About
DiscourseDownloader is a tool written in C++, used to download any Discourse web forum using its built-in API. It is capable of downloading all public posts, topics, and user profiles.
It starts by downloading all content in a JSON format in order to have as much complete data as possible. After all content is downloaded, this data is sent through the HTML builder - which created a ready-to-view website containing all archived content. All topics are found in their original categories, all users are listed in the directory, and all posts are preserved. Some other miscellaneous site information is also downloaded - allowing the resulting website to be as close to complete as possible.
Additionally, the HTML archive can be rebuilt at any time from the original JSON download - allowing for future customizations and improvements to take place, even if the original forum is no longer online (or if you just don't want to re-download everything).
History
DiscourseDownloader was first created in March of 2023, shortly following the announcement that the Halo Waypoint forums would be closing down. I have a great love for archival and preservation, and so hearing that this forum with nearly half a million topics would soon simply go away - all in under a month, I felt I had to do something.

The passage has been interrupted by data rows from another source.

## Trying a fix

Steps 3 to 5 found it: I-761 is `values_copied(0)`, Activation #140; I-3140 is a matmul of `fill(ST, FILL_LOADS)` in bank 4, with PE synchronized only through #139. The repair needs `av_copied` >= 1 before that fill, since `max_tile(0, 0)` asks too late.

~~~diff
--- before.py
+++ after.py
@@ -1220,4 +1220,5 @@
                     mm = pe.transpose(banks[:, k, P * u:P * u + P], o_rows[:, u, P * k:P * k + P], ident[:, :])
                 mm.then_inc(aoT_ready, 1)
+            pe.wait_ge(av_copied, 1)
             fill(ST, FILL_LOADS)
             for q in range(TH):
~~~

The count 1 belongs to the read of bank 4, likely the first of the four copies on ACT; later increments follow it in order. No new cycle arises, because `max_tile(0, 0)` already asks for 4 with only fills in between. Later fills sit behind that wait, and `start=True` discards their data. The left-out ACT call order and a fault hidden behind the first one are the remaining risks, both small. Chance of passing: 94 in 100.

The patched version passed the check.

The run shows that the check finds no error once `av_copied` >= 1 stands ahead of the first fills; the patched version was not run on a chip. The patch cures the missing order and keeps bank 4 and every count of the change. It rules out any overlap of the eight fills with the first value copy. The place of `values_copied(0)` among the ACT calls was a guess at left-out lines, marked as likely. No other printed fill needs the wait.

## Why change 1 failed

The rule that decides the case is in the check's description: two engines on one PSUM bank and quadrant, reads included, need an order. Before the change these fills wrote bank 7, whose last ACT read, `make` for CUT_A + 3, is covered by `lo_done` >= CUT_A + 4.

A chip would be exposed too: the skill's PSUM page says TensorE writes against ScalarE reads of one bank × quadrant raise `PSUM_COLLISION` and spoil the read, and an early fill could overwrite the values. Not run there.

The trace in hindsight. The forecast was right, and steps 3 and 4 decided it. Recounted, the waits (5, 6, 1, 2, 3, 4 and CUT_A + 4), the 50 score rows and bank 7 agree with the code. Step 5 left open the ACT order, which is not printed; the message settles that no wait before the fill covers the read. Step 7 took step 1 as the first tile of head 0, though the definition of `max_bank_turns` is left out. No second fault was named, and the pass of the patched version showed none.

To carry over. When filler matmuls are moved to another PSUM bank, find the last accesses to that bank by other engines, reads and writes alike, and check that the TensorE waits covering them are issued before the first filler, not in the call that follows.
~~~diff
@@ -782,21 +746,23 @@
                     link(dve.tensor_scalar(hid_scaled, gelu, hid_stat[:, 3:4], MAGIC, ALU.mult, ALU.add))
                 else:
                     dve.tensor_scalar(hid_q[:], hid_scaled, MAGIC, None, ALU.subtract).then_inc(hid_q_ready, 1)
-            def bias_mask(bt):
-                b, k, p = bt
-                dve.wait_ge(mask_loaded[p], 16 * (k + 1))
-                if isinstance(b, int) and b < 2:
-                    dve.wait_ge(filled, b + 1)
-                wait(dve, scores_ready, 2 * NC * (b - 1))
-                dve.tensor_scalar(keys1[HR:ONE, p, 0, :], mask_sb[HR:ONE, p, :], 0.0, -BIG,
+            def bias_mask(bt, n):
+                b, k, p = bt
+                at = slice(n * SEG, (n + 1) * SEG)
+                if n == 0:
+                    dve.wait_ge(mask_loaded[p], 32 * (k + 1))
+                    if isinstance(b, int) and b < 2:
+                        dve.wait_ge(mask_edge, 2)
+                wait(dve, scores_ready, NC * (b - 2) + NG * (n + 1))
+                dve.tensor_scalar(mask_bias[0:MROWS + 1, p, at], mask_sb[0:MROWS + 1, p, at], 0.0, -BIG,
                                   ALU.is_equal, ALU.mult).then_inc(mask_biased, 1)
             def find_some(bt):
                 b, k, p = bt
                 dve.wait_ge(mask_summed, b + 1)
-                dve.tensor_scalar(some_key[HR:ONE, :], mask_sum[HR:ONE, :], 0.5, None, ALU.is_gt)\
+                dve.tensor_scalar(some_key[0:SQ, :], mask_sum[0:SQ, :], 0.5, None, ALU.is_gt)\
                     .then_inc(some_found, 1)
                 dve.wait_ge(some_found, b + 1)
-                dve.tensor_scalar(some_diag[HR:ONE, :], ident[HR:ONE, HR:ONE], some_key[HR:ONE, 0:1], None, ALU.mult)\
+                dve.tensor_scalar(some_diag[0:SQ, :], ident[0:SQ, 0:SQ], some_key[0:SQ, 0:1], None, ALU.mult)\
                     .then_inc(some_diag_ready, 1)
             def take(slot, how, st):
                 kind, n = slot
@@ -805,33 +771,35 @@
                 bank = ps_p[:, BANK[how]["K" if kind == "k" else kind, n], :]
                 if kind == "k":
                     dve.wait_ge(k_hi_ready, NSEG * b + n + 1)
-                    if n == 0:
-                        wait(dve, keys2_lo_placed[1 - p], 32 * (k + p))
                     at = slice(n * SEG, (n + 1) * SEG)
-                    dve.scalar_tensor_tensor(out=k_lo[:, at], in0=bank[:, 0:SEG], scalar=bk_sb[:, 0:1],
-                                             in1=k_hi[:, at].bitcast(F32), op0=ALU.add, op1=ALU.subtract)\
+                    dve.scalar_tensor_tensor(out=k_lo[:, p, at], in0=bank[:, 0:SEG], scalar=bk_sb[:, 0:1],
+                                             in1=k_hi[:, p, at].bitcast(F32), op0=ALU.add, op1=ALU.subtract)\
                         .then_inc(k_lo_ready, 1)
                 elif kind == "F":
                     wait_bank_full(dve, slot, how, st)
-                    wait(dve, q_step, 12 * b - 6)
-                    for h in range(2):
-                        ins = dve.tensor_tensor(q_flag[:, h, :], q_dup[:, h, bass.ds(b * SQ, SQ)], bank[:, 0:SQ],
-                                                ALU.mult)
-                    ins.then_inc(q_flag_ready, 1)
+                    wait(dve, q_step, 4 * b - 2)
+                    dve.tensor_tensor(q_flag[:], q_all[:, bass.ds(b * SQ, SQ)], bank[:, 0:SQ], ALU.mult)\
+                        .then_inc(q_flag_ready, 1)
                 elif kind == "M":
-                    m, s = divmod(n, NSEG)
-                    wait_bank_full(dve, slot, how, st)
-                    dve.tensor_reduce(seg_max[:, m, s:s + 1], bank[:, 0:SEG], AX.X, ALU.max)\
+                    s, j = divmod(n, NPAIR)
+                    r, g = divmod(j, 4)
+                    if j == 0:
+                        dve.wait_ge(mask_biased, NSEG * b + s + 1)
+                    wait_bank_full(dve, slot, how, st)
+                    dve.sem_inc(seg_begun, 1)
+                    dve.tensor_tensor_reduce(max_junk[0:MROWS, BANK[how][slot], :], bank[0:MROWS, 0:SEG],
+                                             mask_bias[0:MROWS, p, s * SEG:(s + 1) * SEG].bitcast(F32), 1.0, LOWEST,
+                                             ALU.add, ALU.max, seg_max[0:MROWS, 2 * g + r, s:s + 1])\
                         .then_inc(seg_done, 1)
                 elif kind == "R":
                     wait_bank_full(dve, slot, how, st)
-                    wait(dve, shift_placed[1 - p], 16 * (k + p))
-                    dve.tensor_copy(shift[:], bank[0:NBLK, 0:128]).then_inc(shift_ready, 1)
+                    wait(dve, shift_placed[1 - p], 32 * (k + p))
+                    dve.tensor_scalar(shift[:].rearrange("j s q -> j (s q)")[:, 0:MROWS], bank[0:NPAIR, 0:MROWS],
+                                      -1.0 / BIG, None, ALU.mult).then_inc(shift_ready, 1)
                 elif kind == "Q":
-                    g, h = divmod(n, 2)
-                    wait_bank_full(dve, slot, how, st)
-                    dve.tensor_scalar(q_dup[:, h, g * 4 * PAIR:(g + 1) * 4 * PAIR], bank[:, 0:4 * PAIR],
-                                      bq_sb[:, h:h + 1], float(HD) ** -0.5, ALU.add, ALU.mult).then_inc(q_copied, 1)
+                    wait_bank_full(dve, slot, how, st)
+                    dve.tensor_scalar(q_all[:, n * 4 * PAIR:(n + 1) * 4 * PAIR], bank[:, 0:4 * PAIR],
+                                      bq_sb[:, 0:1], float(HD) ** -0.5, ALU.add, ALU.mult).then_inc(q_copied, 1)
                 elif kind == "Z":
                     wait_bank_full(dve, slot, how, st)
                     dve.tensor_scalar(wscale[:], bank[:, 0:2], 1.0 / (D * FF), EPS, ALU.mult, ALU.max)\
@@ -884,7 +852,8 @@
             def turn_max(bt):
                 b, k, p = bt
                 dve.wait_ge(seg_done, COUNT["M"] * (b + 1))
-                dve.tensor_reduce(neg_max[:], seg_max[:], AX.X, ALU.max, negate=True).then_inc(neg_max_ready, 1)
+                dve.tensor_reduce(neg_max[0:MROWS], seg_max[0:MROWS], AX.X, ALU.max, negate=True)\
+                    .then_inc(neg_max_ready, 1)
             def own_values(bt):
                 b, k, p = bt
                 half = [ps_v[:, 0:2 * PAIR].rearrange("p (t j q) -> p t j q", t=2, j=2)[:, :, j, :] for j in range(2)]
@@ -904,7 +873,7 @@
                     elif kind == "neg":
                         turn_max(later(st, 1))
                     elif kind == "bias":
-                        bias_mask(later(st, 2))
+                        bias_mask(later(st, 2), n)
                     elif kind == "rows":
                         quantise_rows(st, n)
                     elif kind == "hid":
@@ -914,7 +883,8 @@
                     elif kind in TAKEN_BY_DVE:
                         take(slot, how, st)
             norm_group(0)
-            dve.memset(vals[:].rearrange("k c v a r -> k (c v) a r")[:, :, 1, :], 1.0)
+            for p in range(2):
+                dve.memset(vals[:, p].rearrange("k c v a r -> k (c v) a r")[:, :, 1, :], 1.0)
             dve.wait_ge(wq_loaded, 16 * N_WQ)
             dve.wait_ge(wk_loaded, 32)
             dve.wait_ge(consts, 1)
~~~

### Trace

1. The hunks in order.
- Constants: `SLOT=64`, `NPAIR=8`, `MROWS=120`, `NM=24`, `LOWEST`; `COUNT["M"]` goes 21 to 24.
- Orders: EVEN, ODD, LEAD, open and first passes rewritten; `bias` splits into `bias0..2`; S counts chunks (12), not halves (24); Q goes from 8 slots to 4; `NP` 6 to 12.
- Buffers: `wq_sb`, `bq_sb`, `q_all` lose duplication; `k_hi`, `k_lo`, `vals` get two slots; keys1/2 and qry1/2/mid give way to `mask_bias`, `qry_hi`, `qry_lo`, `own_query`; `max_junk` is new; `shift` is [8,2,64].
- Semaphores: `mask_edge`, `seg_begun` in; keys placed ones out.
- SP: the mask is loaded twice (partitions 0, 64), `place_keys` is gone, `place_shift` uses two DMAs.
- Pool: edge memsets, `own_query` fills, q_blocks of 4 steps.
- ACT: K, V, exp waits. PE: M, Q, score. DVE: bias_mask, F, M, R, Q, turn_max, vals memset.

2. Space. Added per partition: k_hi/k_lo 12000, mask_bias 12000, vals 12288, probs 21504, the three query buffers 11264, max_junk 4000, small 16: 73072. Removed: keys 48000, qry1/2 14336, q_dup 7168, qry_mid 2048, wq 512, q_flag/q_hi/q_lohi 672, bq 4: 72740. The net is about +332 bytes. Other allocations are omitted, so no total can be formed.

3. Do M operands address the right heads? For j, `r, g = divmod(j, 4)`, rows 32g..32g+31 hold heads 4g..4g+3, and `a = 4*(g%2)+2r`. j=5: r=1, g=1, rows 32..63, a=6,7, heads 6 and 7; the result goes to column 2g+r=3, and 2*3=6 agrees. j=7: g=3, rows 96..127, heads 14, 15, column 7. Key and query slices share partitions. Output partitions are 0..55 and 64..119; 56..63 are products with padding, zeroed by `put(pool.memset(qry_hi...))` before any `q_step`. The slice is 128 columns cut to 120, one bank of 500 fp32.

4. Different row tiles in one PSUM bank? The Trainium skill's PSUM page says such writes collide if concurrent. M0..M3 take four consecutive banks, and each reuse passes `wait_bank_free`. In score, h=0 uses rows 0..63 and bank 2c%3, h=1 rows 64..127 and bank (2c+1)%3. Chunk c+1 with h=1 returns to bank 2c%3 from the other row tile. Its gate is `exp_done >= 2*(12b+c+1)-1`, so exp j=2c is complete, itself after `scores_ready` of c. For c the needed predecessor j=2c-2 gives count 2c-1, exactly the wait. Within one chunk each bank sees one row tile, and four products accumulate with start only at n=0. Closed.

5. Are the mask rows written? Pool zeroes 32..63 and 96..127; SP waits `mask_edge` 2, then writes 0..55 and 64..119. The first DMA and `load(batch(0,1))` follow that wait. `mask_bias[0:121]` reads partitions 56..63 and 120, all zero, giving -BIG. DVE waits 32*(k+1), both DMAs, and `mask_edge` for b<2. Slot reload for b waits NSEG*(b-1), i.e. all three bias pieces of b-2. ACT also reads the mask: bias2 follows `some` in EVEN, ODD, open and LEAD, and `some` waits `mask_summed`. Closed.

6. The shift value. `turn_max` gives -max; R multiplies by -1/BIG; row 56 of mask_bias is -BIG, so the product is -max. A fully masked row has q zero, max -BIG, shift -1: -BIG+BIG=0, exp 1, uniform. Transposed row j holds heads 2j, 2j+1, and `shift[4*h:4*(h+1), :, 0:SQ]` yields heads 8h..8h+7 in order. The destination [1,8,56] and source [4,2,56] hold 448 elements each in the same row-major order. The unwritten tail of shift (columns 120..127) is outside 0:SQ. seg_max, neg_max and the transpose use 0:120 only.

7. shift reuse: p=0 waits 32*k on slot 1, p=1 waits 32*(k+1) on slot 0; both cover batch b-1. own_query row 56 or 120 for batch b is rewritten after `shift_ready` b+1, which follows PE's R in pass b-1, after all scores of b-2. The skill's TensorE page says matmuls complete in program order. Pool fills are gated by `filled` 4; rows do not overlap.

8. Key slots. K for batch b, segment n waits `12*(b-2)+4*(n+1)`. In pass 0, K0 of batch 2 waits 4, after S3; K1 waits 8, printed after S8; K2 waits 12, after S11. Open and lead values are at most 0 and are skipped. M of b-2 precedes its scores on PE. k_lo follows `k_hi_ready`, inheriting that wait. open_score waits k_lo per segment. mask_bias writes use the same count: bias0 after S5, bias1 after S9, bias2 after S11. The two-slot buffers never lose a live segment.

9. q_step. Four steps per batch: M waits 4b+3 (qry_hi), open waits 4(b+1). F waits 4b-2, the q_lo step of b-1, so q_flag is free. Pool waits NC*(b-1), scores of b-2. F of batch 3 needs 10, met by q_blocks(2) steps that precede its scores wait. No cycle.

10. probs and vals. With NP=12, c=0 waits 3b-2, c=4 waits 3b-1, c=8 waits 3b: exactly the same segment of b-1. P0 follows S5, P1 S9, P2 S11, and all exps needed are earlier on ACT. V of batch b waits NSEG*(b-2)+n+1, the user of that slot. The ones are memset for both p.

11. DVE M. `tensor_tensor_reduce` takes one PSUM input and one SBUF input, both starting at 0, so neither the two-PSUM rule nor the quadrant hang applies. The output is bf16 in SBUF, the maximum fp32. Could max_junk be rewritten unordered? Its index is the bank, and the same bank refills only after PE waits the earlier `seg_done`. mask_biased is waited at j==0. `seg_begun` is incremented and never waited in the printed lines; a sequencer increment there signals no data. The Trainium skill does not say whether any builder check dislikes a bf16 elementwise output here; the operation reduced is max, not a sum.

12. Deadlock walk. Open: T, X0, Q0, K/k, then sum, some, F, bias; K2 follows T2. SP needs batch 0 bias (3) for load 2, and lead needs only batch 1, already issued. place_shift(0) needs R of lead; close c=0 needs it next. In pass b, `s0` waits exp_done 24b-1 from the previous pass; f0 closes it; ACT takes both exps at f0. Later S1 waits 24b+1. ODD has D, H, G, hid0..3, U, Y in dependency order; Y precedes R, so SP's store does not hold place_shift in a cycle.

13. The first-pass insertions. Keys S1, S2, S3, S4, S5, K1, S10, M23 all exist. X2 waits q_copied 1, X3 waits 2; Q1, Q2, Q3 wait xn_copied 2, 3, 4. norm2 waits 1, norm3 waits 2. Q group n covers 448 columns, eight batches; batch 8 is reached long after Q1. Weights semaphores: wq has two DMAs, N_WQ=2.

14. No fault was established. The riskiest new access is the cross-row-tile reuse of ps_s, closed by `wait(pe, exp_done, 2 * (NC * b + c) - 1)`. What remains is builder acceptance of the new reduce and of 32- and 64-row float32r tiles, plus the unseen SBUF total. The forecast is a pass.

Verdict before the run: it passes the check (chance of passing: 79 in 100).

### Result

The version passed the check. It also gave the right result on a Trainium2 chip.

When it became clear that the usual options of WinHTTrack and wget weren't going to cut it, I looked further. I learned that the new Waypoint forums were using Discourse, a relatively new forum software. I also found out that someone had made a Python script that leveraged Discourse's API to download all forum content.
Unfortunately, that script was found to be fairly barebones and somewhat buggy - it certainly wasn't up to the task of downloading that much content. So, I created this as a replacement.